Cerruya saves by opting for the cheapest brand.
''It's a nightmare,'' she said, shopping in the dairy aisle of her local Publix.
``People are telling me to move north.''
At the Al-Mara farm in Midland, Va., Jeff and Patty Leonard's 600 cows produce
19,000 pounds of milk a day. They plant about 1,000 acres of corn, so they don't
face all of the rising feed costs like some farmers. But they empathize with
consumers: The cost of nitrogen fertilizers and diesel fuel have all gone up
sharply, raising production costs by nearly 30 percent.
''That's how your farmer feels when we're trying to buy soybean meal, food for
our cows and trying to maintain our equipment,'' said Patty Leonard. ``I can
understand exactly what the shopper is going through.''
PRODUCTION COSTS
Milk prices aren't set on the farm. That's done by marketing cooperatives, which
this year have been successful in passing on higher production costs after
several dismal years of prices.
''It's pretty much a realignment of the actual value of milk in today's dollar,'' Patty
Leonard said. ``Milk has been cheap for a long, long time.''
Globalization also explains higher milk prices. Australia, a leading milk exporter,
is struggling through a drought, and European governments are pulling back
dairy subsidies. So U.S. farmers, aided by a weak dollar, are stepping in to meet
growing demand for milk products in China and India. That has limited the supply
at home and abroad, driving up prices.
''U.S. per capita dairy consumption is the highest it's been since 1987,'' said
Chris Galen, vice president of the National Milk Producers Federation.

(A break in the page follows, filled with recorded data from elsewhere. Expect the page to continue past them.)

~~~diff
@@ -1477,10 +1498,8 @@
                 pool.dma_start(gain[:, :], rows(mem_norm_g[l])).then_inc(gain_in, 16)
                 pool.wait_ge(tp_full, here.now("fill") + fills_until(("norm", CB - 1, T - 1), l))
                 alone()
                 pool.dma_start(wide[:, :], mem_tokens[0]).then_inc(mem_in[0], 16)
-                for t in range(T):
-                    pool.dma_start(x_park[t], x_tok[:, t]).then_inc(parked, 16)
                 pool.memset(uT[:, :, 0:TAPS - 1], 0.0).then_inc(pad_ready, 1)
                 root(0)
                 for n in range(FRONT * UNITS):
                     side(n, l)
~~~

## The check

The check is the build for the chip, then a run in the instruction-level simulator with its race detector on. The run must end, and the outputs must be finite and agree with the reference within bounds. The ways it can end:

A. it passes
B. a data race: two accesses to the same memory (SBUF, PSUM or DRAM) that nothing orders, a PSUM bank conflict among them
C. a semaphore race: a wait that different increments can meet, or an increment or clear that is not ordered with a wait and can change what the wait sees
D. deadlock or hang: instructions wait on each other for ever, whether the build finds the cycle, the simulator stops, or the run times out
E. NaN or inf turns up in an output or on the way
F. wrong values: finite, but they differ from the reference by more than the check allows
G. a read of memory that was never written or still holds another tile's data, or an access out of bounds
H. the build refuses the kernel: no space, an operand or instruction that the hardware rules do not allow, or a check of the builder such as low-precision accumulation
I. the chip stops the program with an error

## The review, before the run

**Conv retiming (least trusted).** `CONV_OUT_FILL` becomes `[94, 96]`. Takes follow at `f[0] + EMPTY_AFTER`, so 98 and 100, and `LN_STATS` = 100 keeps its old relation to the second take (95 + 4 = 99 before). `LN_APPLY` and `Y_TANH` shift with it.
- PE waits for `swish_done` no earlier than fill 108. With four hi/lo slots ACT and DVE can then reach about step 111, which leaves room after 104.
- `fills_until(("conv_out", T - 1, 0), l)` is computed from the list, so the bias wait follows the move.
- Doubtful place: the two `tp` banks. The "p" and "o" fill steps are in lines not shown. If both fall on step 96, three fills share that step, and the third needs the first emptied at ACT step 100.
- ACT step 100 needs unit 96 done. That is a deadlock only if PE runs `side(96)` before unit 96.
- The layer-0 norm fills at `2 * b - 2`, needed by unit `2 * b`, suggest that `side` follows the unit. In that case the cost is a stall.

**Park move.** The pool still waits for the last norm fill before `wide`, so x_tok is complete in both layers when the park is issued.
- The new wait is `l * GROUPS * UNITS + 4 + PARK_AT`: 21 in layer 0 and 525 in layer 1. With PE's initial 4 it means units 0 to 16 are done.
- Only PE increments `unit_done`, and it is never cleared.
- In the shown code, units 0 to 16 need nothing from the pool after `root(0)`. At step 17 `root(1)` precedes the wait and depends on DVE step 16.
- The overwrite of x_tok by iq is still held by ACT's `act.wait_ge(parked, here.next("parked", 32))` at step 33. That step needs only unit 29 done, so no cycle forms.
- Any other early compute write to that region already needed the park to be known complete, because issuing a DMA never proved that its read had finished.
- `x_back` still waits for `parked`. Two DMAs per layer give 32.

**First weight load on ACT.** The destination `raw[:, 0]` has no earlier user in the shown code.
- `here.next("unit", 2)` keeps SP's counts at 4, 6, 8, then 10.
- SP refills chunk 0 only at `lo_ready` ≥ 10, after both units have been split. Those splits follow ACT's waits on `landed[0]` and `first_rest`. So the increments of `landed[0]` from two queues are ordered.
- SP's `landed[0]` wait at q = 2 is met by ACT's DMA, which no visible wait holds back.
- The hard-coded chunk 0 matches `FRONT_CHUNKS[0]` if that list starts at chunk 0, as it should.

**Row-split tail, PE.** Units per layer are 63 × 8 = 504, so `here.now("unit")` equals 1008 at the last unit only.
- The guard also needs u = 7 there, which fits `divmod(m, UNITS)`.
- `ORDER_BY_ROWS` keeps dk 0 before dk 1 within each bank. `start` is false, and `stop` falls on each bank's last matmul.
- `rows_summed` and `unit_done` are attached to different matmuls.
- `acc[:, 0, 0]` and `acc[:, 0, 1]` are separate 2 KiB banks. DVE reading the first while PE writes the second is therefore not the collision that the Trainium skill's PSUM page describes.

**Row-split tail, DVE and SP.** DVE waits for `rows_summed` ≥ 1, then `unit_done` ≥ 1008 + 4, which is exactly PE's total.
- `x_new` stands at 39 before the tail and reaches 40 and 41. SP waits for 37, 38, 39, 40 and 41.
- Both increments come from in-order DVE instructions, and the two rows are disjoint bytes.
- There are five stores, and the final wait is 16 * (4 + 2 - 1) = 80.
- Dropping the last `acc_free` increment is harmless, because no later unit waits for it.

``Americans are eating more cheese than ever.''
To make more milk to make cheese, or to raise more chickens that lay more
eggs, farmers need feed corn and other products. But corn prices have soared
over the past year as Congress pushes ethanol, a renewable fuel made from
corn. Fields that previously grew soybeans are now yielding corn, and that has
driven up the price of soybeans.
Iowa State University's Center for Agricultural and Rural Development
shocked the farm sector earlier this summer with a report that corn farmers are
expected to lock in prices of $4 a bushel through 2010, about double what corn
fetched two years ago.
''You will probably be seeing these prices rise for quite a long time and
stabilizing, maybe, but not going back to the $2-a-bushel corn,'' said Jacinto
Feitosa, co-director of the center in Ames, Iowa.
Kevin Hall is a reporter in the McClatchy Washington Bureau.